Staging the festival has not been an easy ride. Only by the agency of the new Minister of Culture, Alsamaweel Khalafala, whose cool, wood-panelled offices we have just left, has it returned to the People's Theatre, an open-air auditorium on the banks of the Blue Nile.

When its initial budget fell from several million to absolute zero, the minister gouged a seed budget from the president's office, but as a result no Sudanese musicians are being paid, and the original plan to bring musicians from South Sudan - the British Council's WAPI project had featured musical exchanges between the two in both Khartoum and Juba - collapsed at the last minute.

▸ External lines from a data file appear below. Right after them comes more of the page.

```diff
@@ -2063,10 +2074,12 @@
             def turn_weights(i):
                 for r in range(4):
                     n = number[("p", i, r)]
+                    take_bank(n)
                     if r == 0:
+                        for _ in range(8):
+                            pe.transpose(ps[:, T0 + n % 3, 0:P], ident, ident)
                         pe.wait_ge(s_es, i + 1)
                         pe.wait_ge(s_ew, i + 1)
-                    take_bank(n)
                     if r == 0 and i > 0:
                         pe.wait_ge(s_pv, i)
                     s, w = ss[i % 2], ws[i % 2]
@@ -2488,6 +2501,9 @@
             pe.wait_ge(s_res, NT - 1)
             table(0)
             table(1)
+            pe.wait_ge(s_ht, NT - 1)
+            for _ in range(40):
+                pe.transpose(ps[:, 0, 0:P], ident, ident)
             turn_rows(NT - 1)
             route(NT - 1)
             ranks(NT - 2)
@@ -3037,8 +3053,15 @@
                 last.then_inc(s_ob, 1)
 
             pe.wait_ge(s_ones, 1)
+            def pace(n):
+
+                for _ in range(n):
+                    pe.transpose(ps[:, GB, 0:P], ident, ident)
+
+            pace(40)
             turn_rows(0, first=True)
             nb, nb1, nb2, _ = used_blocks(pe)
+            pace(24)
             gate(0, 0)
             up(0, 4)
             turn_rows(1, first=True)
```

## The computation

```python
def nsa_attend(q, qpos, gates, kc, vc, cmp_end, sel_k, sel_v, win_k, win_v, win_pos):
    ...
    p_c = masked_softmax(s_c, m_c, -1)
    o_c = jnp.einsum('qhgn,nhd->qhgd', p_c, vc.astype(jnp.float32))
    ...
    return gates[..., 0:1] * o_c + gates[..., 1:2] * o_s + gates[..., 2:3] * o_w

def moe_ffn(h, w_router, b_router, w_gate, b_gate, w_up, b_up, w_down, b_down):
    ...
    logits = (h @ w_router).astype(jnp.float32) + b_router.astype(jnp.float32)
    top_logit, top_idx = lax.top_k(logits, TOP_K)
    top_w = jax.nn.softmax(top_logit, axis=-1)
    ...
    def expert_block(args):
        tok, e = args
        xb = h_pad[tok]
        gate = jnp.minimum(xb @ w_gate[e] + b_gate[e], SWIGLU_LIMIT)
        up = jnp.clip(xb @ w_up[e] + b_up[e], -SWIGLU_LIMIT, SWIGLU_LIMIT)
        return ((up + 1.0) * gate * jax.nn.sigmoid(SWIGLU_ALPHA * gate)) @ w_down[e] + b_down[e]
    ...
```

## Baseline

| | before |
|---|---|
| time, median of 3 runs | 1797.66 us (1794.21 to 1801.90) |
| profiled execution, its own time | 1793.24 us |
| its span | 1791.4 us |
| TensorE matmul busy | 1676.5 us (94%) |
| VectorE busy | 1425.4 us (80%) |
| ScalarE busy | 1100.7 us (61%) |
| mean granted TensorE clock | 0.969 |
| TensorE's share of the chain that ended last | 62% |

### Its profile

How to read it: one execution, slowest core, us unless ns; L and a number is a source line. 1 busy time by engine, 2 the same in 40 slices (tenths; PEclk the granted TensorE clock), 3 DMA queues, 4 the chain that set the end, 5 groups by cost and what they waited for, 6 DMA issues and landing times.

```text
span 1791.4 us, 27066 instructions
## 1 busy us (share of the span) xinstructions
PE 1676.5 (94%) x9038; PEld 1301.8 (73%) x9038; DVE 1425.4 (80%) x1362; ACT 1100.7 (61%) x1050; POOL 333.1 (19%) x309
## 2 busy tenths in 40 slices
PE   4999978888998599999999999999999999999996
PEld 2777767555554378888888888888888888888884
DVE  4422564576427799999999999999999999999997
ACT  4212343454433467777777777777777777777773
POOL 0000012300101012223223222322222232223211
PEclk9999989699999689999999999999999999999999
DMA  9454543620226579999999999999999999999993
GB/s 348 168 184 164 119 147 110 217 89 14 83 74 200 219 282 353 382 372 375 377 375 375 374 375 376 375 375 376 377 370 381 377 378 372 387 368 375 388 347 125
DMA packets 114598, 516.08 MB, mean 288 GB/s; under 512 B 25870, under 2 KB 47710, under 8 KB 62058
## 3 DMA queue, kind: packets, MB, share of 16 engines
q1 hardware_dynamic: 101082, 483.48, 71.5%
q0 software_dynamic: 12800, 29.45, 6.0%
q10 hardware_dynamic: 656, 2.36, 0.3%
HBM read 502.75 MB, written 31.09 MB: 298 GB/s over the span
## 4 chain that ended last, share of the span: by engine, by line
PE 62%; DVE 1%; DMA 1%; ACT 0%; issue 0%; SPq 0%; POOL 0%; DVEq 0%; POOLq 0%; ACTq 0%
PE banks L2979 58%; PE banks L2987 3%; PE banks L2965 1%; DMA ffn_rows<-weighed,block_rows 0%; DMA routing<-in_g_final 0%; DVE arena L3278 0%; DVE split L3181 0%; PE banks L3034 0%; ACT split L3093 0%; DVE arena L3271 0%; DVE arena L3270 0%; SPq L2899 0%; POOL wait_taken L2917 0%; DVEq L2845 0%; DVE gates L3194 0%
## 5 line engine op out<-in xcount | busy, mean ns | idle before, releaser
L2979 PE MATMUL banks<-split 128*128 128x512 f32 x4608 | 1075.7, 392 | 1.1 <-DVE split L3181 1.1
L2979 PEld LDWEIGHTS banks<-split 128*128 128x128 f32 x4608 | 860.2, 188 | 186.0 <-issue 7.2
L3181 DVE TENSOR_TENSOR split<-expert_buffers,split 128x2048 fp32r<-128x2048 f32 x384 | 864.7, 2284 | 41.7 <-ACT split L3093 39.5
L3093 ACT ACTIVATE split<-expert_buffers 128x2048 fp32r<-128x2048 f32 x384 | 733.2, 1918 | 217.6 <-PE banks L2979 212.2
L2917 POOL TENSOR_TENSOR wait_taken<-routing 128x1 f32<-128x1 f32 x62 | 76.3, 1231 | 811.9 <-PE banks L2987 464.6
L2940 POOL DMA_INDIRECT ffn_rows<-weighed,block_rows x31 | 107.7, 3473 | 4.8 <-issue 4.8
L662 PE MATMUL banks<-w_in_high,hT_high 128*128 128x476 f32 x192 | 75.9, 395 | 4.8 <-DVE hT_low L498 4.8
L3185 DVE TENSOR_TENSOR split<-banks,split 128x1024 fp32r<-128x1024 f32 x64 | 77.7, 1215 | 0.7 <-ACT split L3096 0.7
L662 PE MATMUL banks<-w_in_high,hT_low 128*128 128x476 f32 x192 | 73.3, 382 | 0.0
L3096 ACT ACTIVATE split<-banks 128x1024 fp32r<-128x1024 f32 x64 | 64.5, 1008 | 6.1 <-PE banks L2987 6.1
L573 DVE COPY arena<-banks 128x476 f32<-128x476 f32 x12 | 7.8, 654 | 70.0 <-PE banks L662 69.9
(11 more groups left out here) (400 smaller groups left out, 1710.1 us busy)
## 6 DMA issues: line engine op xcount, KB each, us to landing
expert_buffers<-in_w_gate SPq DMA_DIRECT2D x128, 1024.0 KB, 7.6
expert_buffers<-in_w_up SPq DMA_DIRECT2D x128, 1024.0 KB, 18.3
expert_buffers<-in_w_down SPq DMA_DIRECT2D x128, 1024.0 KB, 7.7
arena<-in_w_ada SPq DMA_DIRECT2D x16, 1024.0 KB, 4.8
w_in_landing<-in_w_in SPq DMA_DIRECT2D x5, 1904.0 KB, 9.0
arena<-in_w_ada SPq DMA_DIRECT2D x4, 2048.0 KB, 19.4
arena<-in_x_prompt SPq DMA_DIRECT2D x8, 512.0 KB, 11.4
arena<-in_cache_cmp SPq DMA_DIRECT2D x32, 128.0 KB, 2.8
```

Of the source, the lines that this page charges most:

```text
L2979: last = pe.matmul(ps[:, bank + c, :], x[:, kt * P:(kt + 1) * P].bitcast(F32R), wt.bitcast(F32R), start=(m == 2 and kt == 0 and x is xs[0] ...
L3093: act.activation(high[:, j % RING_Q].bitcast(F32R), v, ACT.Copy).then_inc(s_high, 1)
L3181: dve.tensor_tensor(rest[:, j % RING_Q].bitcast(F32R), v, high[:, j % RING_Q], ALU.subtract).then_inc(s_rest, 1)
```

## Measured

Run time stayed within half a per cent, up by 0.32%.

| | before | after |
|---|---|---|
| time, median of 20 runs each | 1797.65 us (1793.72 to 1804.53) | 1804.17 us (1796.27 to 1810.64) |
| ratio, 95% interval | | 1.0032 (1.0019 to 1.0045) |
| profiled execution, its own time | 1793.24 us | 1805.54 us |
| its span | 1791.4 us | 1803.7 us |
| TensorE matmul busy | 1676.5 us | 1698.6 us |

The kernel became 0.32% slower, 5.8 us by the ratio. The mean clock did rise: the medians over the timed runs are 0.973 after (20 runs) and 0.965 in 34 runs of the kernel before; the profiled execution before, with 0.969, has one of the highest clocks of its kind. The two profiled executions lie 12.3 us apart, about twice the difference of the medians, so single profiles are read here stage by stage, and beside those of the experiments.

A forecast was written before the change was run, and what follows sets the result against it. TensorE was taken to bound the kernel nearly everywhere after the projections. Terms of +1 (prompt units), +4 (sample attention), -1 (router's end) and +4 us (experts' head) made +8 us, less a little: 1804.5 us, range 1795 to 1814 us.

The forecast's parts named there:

For Salih and his colleague Mewahib Mohamed at the British Council in Khartoum, that may have been for the best. Both have to misgivings about the artists they scouted in South Sudan. "Most of them would be singers with backing tapes," says Mohamed, "A kind of rap reggae dance music the youth would like but we didn't think was representative of a very diverse country with such a big tribal heritage."

"There's a lot of reasons for singers using backing tapes," counters Joel Mills of the British Council in London, who helped organise WAPI events in South Sudan. "One of them is the availability of musicians. The access to instruments, getting tuition, is unaffordable for most people. There's a generation gap in terms of aspiration; between the young who aspire to be hip hop artists, and the older generation who are more oriented towards traditional music. We met amazing people there," she adds, "but the situation is much more challenging. A lot of the skills that people once had have been lost."

To get a taste of the source music from the world's newest states, it's wise to visit to Dafa Ali's Sudanese Traditional Music Centre, about a mile from the People's Theatre in Khartoum. Dafa Ali is a folklorist in the tradition of Alan Lomax, who makes films for Sudanese television, documents the folk traditions of both north and South Sudan on film and disc, and makes and plays the instruments from these traditions.

His centre may be a half-built concrete shell, but it is here that the hidden musical cultures of the new Sudans, north and South, shine through. Dafa's a man who can film and record in the thick of it, amid pounding feet and heavy, heaving figures brandishing rifles and raising the spirits from heavily trance-like chants and dances that imitate the movements of horses, or waters, or cattle. This is not music to be staged - you have to go to where it is to witness it - but you can sense that here, before Dafa Ali's laptop in a rough-hewn room in downtown Khartoum, surrounded by strange-looking wind and stringed instruments, that somewhere between the hard-eyed backing-tape singers and the dense thicket of tribal customs, a powerful new culture is waiting to emerge.

As in Sudan itself, precariously tipped between expansion and implosion as a newly drawn state facing harsh realities, South Sudan 's uniting of tribal identity and modern aspiration into a national culture could unleash a music to blow the minds of the most experienced cultural traveller. All it needs is a viable infrastructure. As the British Council and its creative coalition partners make plans for their next festival in Port Sudan in early 2012, all involved must hope that it is the sound music and not the sound of gunfire, death and mayhem, and, once again, the silence, that we hear.